Das Bayerische Oberste Landesgericht stellt in seinem Beschluss vom 26. 05. 023 – Az.: Verg 2/23 – fest, dass es grundsätzlich allein dem Bieter obliegt, dem Auftraggeber die Information zu verschaffen, auf deren Grundlage dieser seine Schlussfolgerungen über die materielle Eignung treffen kann. Siehe hierzu die Erläuterungen im Vergaberechts-Report 2023, Seite 21 f.
Es ist grundsätzlich ausreichend, wenn dem Auftragnehmer zur Leistungserbringung erforderliche Mittel zum Leistungsbeginn zur Verfügung stehen.

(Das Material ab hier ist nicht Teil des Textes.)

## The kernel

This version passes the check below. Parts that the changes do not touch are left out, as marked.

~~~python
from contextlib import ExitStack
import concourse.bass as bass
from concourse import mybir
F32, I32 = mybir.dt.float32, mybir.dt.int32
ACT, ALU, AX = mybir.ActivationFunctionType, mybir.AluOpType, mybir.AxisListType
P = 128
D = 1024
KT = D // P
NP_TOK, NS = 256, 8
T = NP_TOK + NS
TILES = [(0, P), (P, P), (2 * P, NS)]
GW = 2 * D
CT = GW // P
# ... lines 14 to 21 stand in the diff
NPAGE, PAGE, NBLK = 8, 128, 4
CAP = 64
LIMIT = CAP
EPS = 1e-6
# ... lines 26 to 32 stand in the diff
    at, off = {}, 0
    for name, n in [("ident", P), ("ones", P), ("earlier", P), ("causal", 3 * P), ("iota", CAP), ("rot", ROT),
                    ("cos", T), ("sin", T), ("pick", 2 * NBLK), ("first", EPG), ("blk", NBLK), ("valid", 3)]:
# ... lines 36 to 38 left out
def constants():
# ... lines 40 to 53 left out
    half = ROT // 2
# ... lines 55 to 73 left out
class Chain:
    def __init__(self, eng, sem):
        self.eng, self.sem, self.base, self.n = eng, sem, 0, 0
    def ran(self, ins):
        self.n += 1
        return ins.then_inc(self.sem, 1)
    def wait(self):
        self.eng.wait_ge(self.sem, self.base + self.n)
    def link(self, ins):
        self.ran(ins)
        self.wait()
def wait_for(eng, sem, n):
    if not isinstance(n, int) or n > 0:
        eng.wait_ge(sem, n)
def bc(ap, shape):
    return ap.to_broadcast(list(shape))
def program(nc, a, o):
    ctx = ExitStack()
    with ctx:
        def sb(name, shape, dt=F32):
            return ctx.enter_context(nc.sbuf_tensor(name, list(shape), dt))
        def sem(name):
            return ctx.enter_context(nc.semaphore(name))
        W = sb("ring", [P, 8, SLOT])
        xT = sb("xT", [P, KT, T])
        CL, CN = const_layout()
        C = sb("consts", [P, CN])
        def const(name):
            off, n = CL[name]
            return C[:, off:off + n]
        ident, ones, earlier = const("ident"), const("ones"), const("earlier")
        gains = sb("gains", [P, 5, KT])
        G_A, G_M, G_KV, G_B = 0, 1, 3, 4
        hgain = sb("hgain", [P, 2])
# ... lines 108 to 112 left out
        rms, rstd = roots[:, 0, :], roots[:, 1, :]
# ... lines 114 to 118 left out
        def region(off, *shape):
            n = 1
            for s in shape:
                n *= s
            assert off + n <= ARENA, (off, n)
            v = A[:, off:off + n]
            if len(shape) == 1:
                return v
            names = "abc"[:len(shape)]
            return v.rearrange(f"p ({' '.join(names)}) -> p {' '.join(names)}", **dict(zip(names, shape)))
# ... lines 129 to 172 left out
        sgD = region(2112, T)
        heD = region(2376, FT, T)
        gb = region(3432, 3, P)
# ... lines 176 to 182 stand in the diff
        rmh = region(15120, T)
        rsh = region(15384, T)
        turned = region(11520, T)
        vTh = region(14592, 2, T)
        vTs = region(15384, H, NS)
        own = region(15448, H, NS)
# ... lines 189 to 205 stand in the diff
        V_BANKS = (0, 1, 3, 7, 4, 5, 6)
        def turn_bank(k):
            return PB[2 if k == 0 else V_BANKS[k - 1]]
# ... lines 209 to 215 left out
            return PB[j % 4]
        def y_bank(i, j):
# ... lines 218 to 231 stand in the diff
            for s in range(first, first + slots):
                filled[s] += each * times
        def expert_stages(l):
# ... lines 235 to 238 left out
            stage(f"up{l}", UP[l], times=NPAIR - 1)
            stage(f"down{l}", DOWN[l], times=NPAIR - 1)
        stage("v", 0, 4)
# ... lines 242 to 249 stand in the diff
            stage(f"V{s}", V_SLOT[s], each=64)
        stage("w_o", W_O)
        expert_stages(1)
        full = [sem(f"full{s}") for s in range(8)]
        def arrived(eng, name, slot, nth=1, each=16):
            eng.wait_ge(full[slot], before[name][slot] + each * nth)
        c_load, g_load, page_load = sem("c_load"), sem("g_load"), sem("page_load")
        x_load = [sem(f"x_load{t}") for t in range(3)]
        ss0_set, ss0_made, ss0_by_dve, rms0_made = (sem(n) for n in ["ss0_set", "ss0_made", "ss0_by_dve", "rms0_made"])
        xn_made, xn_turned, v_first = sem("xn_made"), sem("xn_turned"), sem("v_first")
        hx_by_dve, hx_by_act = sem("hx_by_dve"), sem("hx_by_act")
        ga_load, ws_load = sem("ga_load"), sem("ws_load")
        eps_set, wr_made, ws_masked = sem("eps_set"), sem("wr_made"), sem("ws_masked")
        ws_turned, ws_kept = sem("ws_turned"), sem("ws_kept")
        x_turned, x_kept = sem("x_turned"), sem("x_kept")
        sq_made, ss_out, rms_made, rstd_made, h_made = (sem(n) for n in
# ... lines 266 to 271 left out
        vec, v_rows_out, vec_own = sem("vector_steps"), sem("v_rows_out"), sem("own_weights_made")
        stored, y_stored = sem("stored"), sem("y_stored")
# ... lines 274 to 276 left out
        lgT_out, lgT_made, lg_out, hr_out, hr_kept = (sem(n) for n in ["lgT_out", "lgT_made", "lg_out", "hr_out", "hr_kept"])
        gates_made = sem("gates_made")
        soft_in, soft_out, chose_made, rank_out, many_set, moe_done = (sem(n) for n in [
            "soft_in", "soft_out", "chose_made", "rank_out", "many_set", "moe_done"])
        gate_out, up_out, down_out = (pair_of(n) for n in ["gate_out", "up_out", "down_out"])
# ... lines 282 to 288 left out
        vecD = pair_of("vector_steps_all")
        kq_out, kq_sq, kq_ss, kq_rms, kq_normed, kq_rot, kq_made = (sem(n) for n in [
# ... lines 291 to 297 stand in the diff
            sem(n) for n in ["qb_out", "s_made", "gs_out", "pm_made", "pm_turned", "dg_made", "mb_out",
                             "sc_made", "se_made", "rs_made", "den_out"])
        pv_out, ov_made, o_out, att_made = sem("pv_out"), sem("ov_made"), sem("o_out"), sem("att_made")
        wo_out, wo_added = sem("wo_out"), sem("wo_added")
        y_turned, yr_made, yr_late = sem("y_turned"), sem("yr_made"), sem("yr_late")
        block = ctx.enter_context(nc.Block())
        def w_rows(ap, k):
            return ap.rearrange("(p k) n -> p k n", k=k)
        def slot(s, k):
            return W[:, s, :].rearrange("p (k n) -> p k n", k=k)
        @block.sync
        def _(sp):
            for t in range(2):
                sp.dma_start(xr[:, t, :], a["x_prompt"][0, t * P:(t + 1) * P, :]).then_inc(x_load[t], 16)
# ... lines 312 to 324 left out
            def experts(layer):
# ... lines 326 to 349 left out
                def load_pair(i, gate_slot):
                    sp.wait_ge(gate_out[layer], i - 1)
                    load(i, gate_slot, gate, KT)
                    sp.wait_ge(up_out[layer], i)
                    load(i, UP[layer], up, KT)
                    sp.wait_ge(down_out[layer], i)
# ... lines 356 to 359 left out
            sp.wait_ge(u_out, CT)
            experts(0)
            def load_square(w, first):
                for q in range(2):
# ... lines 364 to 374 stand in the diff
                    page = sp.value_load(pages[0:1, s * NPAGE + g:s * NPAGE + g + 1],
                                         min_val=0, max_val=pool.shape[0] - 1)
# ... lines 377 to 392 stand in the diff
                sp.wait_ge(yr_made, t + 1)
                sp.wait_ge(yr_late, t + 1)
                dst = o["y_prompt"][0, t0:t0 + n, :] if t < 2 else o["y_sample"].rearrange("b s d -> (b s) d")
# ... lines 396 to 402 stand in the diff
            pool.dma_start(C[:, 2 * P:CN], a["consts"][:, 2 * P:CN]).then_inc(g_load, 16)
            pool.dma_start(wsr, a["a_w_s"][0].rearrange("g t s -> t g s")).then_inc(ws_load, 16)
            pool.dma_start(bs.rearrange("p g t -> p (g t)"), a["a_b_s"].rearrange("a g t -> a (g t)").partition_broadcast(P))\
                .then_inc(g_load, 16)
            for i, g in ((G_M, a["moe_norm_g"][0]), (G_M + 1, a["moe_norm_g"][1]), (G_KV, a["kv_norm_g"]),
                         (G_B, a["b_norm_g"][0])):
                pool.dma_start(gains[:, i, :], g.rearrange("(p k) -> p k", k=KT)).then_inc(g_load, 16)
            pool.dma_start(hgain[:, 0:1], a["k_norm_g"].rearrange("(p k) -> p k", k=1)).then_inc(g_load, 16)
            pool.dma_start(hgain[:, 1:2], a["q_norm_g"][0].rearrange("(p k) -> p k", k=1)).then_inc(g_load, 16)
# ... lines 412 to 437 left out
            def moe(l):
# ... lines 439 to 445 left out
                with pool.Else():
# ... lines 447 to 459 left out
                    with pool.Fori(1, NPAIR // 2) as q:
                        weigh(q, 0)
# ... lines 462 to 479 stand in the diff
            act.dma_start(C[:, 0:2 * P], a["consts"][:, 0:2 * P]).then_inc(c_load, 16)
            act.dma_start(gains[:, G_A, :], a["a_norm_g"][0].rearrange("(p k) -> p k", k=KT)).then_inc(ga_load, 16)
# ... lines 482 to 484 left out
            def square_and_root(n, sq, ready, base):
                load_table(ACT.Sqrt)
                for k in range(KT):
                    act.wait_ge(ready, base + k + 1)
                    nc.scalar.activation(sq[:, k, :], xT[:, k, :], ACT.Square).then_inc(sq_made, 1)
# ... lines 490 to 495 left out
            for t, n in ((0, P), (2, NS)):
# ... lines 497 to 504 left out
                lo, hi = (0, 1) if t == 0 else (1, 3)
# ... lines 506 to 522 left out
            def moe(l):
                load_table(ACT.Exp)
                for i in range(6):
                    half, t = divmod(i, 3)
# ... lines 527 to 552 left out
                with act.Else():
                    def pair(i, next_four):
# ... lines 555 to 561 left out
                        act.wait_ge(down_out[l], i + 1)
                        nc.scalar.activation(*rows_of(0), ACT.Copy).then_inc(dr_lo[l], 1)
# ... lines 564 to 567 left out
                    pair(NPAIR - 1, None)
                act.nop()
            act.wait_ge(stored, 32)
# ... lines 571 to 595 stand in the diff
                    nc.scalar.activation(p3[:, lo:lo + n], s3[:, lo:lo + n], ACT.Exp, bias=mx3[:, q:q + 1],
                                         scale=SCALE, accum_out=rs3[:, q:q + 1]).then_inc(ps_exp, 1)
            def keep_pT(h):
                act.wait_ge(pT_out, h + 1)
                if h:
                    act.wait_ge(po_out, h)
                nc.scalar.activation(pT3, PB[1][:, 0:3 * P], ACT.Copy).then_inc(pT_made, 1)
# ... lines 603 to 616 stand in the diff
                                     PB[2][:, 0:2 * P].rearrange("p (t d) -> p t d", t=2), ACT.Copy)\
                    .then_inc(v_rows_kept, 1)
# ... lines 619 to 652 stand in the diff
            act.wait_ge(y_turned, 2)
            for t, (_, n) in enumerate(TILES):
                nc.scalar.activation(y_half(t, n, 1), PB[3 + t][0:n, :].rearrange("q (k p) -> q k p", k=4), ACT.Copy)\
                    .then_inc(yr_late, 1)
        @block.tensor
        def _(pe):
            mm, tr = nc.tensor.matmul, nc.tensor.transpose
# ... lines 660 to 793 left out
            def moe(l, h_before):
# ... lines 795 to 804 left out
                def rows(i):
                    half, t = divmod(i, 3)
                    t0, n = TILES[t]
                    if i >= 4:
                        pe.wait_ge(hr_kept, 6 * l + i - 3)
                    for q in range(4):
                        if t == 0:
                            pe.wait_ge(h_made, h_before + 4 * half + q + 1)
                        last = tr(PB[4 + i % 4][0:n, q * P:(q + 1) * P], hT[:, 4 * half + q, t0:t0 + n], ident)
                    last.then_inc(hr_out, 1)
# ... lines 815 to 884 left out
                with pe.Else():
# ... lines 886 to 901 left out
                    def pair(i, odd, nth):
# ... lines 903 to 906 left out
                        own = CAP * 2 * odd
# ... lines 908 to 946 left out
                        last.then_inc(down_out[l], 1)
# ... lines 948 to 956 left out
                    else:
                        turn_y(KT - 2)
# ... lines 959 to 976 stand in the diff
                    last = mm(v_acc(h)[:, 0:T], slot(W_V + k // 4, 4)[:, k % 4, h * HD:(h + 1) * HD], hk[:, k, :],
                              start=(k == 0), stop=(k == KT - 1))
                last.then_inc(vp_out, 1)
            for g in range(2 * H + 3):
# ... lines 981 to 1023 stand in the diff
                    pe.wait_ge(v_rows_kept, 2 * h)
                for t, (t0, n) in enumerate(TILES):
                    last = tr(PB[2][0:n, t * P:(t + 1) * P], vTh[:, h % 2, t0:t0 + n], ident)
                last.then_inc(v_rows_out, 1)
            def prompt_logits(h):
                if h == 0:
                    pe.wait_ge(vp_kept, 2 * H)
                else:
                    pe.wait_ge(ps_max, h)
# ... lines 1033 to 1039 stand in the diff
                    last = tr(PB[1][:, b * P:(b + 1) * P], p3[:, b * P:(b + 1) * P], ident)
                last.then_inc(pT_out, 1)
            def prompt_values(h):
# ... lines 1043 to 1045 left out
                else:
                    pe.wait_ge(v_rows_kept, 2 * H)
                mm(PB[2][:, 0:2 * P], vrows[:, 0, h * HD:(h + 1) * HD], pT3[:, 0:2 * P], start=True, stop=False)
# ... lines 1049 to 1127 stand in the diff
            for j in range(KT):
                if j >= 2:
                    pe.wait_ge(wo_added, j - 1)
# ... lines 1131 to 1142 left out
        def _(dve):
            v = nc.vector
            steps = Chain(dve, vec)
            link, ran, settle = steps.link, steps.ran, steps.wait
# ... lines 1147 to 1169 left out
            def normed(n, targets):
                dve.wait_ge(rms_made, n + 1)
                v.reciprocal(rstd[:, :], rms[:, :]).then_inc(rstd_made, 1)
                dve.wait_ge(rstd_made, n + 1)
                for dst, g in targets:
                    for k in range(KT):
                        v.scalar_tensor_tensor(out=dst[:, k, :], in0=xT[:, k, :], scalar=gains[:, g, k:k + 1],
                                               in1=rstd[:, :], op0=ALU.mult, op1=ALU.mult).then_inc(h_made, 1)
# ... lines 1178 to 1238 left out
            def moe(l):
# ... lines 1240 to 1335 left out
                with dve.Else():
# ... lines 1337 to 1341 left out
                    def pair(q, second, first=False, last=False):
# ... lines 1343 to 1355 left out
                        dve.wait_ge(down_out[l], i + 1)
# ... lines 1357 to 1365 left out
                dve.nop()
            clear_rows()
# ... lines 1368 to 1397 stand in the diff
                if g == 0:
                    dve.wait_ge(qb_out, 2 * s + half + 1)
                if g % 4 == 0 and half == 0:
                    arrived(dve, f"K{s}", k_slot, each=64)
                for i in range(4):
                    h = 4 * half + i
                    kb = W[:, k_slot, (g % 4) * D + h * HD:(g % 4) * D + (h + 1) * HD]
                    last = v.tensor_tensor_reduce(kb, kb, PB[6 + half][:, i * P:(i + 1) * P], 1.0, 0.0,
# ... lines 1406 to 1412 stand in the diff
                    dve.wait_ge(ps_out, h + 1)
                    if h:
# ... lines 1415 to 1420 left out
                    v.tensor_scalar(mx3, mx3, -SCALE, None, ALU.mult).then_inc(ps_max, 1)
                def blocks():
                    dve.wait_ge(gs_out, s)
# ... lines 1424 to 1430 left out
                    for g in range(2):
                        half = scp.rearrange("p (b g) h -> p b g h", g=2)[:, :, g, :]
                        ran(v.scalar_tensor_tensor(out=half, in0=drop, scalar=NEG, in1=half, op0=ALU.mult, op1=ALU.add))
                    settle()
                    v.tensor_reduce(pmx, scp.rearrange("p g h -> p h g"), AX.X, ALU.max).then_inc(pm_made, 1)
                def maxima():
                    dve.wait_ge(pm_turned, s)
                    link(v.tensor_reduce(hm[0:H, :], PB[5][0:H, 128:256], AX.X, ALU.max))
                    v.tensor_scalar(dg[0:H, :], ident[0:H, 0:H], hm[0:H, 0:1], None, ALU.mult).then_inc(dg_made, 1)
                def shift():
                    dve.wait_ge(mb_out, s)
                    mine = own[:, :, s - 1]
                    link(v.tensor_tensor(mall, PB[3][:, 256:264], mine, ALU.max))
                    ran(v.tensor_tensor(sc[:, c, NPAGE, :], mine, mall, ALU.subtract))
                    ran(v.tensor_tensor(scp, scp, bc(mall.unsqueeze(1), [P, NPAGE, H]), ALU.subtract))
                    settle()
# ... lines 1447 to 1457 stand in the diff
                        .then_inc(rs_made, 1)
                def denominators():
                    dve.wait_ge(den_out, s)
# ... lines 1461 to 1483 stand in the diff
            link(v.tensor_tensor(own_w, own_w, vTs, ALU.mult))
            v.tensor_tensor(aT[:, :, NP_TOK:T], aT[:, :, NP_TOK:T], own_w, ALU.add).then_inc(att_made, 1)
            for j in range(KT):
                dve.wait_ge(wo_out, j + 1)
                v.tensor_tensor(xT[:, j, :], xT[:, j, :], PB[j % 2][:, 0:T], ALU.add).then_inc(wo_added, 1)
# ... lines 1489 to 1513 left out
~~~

Das OLG Düsseldorf stellt in seinem Beschluss vom 08. 02. 2023 – Az.: Verg 17/22 – zudem fest, dass bei einer ausnahmsweise hiervon abweichenden Forderung des Auftraggebers, wonach Mittel bereits bei Angebotsabgabe vorhanden sein müssen, sich dies aus den Vergabeunterlagen mit der erforderlichen Klarheit und Eindeutigkeit ergeben muss. Siehe hierzu die Erläuterungen im Vergaberechts-Report 2023, Seite 17 f.
Bei der Aufklärung von Preisen hat der Auftraggeber einen weiten Beurteilungsspielraum.
Die 2. Vergabekammer des Bundes stellt in ihrem Beschluss vom 02. 03. 2023 – Az.: VK 2-10/23 – fest, dass der öffentliche Auftraggeber den Zuschlag auf ein Angebot ablehnen darf, wenn er die geringe Höhe des angebotenen Preises nach Prüfung nicht zufriedenstellend aufklären kann. Hinsichtlich der Frage, ob zufriedenstellend aufgeklärt werden konnte, hat der Auftraggeber einen Beurteilungsspielraum. Bieter dürfen trotz ihrer Kalkulationsfreiheit die Gesamtkosten nicht beliebig einzelnen Positionen des Leistungsverzeichnisses zuordnen. Sind Preise zwar eingetragen, jedoch offensichtlich unzutreffend, wird das Angebot von der Wertung ausgeschlossen. Siehe hierzu die Erläuterungen im Vergaberechts-Report 2023, Seite 13 f.